42      Furthermore, the Court has held that it is relevant that a ‘communication’, within the meaning of Article 3(1) of Directive 2001/29, is of a profit-making nature (judgment of 8 September 2016, GS Media, C-160/15, EU:C:2016:644, paragraph 38 and the case-law cited).

43      Secondly, in order to be categorised as a ‘communication to the public’, within the meaning of that provision, the protected works must also in fact be communicated to a public (judgments of 31 May 2016, Reha Training, C-117/15, EU:C:2016:379, paragraph 40, and of 28 October 2020, BY (Photographic evidence), C-637/19, EU:C:2020:863, paragraph 25 and the case-law cited).

44      In that regard, the Court has specified that the concept of ‘public’ refers to an indeterminate number of potential recipients and implies, moreover, a fairly large number of people (judgments of 31 May 2016, Reha Training, C-117/15, EU:C:2016:379, paragraph 41, and of 22 June 2021, YouTube and Cyando, C-682/18 and C-683/18, EU:C:2021:503, paragraph 69 and the case-law cited).

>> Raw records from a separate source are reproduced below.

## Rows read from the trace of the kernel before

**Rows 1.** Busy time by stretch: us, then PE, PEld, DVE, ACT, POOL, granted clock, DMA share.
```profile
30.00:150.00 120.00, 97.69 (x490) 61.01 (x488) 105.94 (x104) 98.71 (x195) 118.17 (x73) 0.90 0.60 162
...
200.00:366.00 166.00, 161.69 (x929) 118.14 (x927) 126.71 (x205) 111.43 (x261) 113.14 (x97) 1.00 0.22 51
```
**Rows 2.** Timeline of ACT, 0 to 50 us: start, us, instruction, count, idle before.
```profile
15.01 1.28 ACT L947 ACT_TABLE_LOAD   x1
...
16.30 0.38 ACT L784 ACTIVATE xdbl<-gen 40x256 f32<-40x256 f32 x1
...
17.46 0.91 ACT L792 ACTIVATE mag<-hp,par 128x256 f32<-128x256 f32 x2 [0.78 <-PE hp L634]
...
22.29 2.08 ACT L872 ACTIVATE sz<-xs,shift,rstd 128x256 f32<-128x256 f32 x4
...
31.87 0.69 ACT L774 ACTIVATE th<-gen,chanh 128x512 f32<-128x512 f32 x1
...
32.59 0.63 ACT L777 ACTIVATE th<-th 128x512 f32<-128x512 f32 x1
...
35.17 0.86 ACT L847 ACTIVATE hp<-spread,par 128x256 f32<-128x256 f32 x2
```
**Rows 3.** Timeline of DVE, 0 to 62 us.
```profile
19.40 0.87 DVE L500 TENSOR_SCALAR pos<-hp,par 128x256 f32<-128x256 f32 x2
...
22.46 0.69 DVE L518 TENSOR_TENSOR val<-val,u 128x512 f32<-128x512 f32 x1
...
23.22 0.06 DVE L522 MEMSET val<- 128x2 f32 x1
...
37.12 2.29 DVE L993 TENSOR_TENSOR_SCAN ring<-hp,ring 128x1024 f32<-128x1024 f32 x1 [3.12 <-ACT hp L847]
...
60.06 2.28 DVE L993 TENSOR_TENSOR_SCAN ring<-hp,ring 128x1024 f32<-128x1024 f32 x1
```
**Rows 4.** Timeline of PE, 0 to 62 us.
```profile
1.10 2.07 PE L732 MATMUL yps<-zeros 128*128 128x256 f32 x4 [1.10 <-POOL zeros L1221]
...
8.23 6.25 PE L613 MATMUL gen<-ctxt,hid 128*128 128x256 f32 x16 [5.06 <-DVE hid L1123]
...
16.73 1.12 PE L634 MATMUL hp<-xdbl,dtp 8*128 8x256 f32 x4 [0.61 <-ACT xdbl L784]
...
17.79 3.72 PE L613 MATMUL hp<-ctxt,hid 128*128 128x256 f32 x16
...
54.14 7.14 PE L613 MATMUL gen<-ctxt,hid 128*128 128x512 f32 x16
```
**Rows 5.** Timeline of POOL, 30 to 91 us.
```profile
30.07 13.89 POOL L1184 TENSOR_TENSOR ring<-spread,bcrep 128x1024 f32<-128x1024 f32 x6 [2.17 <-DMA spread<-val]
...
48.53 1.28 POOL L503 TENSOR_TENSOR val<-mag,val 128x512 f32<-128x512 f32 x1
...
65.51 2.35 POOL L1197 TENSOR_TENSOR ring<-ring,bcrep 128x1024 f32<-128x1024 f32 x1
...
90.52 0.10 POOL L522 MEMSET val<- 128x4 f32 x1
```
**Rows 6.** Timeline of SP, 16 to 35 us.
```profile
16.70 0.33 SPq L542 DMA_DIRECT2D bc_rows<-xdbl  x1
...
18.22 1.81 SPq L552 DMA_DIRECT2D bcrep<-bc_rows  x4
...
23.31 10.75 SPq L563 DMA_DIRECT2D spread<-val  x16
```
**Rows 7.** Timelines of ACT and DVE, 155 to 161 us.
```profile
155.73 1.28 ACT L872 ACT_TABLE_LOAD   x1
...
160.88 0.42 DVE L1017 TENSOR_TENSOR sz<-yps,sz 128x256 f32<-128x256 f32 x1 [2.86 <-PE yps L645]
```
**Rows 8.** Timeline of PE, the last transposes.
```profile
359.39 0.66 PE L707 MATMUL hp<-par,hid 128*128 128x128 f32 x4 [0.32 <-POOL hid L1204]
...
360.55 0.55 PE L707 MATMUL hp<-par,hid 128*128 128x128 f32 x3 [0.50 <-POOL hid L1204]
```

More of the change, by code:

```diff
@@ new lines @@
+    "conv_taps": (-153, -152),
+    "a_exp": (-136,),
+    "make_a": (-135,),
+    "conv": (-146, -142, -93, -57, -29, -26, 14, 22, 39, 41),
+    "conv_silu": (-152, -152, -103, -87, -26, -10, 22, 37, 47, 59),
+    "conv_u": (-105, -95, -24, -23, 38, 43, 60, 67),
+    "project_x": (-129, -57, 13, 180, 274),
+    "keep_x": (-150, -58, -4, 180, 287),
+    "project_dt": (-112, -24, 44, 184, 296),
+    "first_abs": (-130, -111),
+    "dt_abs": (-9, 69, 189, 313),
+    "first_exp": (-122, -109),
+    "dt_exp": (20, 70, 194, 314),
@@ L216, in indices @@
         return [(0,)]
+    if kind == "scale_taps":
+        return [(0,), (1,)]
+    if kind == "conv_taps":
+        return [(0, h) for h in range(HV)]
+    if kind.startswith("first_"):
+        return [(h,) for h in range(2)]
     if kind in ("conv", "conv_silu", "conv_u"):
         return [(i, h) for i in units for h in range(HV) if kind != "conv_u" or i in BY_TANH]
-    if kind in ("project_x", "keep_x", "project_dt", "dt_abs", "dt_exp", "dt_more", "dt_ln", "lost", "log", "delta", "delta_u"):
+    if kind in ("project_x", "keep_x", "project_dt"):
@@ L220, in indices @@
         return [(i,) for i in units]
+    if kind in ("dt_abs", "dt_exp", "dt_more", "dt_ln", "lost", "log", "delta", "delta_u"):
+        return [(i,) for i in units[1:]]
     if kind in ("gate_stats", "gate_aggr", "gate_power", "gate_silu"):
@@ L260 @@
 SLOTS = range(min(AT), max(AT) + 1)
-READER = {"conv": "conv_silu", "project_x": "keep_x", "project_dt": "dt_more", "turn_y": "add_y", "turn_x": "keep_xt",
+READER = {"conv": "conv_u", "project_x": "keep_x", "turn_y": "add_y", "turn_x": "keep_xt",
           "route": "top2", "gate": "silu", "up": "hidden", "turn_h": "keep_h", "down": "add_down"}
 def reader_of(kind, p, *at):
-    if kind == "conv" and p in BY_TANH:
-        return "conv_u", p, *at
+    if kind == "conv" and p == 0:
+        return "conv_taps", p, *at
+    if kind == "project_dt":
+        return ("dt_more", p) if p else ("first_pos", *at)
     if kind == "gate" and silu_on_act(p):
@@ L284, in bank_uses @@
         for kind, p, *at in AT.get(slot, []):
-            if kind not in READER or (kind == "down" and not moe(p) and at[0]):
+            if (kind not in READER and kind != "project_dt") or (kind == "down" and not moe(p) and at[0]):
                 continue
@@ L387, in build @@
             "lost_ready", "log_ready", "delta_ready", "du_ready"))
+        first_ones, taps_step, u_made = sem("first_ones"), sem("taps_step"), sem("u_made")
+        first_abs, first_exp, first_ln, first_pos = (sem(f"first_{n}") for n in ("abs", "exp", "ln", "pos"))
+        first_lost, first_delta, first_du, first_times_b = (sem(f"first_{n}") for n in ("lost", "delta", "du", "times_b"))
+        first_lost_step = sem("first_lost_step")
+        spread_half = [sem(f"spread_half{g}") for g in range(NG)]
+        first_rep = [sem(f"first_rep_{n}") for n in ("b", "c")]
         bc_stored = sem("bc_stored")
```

45      It also follows from settled case-law that, in order to be categorised as a ‘communication to the public’, a protected work must be communicated using specific technical means, different from those previously used or, failing that, to a ‘new public’, that is to say, to a public that was not already taken into account by the copyright holder when it authorised the initial communication of its work to the public (judgment of 22 June 2021, YouTube and Cyando, C-682/18 and C-683/18, EU:C:2021:503, paragraph 70 and the case-law cited).

46      It is in the light, inter alia, of those criteria and in accordance with the need for an individual assessment established in paragraph 39 above that it must be assessed whether, in a case such as that at issue in the main proceedings, a hotel operator that provides in the rooms and fitness area of that hotel television and/or radio sets to which it retransmits a broadcast signal is making a communication to the public, within the meaning of Article 3(1) of Directive 2001/29.

47      While it is, in principle, for the national court to determine whether that is the situation in a particular case and to make all definitive findings of fact in that regard, the Court has jurisdiction to provide the national court with all the guidance as to the interpretation of EU law in order to determine whether there is such an act of communication to the public.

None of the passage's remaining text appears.